La sua capacità di incanalare – anche se in maniera cervellotica e a tratti pessimista – tutte le esperienze, ne ha fatto un uomo e l’ha fatto crescere, non solo a tennis, senza che nessuna ruggine di ciò che ha dovuto sopportare l’abbia potuto intaccare. Evidentemente si tratta d’acciaio.

A parlar di quella cena, al porto di Capo d’Orlando, anzi a raccontarla è il “maestro” Carmelo Arasi. Lui la racconta in un appassionato post sulla sua pagina social.

La racconta da ragazzo che guardava prima giocare un “adulto” e che oggi l’avrebbe appellato, con rispetto, “coach” perchè lui – il Fonti – non solo giocava a tennis ma era colui che portava l’innovazione in campo insieme alle migliori racchette, quelle viste mentre “studiava” in tv gli incontri.

Era quello che già parlava di tecnica e di tattica, che raccontava a tanti di Rod Laver, del grande Roger Federer, che sapeva delle percentuale di vittorie di Rafael Nadal e dei record di Jimmy Connors.

Fonti sapeva stupire quando parlava “del Messia” Bjorn Borg, o della “minor competitività” di Andre Agassi o quando metteva in fila altri fenomeni come Boris Becker, Stefan Edberg e Mats Wilander e Bill Tilden.

Ma lui già sapeva anche di fisica applicata al gioco, della rotazione della spalla, che comprendeva anche il ruolo di una scarpa da tennis ben strutturata a seconda del terreno dove si giocava, di geometrie e di aspetto mentale.
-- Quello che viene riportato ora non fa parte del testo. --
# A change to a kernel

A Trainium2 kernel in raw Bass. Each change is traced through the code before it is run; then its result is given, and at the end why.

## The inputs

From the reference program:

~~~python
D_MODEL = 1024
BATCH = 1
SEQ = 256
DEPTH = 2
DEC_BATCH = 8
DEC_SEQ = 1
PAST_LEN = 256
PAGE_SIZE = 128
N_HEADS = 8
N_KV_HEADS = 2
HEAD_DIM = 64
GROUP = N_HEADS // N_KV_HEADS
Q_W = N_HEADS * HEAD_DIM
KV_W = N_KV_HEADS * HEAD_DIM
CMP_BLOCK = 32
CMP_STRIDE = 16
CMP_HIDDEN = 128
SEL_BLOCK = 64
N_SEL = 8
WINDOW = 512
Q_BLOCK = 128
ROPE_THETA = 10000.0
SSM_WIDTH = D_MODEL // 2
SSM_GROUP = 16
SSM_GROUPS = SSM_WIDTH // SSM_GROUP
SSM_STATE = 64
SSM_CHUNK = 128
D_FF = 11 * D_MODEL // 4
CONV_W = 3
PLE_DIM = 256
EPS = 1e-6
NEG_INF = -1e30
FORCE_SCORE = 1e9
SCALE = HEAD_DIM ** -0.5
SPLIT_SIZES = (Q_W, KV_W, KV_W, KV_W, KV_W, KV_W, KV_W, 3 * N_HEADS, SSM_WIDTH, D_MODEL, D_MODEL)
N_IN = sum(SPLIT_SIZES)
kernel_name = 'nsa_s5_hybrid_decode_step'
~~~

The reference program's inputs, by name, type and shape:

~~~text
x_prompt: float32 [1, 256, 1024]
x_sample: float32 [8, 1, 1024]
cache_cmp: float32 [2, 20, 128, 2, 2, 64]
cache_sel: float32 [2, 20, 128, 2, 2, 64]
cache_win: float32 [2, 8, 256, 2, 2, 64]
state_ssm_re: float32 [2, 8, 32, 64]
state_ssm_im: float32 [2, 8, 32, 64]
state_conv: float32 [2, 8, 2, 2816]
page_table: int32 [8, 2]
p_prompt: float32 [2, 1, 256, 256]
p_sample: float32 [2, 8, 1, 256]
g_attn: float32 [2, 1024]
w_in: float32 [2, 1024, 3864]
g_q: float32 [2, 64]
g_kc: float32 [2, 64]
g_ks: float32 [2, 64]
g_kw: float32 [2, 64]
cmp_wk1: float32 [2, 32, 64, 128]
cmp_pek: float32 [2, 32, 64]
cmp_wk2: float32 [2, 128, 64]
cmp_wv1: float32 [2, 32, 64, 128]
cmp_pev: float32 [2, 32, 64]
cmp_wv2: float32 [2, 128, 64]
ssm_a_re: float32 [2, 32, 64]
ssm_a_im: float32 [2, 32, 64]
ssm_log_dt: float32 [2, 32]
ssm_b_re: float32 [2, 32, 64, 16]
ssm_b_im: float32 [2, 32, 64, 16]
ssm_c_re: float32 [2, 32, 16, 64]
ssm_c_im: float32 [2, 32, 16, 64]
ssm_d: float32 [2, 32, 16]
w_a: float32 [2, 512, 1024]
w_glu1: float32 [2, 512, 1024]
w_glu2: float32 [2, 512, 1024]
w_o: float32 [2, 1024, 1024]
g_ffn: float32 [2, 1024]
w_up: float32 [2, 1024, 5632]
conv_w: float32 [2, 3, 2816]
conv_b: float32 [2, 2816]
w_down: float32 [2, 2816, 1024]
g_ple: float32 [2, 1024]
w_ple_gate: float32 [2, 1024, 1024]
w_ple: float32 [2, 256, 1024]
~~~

Per certi verso un precursore.

Leggeva ed approfondiva le sue teorie con l’avallo delle prime riviste specializzate che acquistava nelle fornitissime edicole della stazione di Messina, dove studiava.

Erano i numeri patinati de Il Tennista, MatchBall e Tennis Italiano che diventavano poi rara merce di scambio, in quello che ancora non era un vero e proprio Circolo del Tennis.

Fu il primo ad analizzare le incordature, le tensioni e le racchette che passavano dal legno (non amato mai abbastanza) all’alluminio con i primi racchettoni, e poi all’amata grafite. Dalle sue mani sono passate tutte le più celeberrime marche e i più blasonati modelli di racchette.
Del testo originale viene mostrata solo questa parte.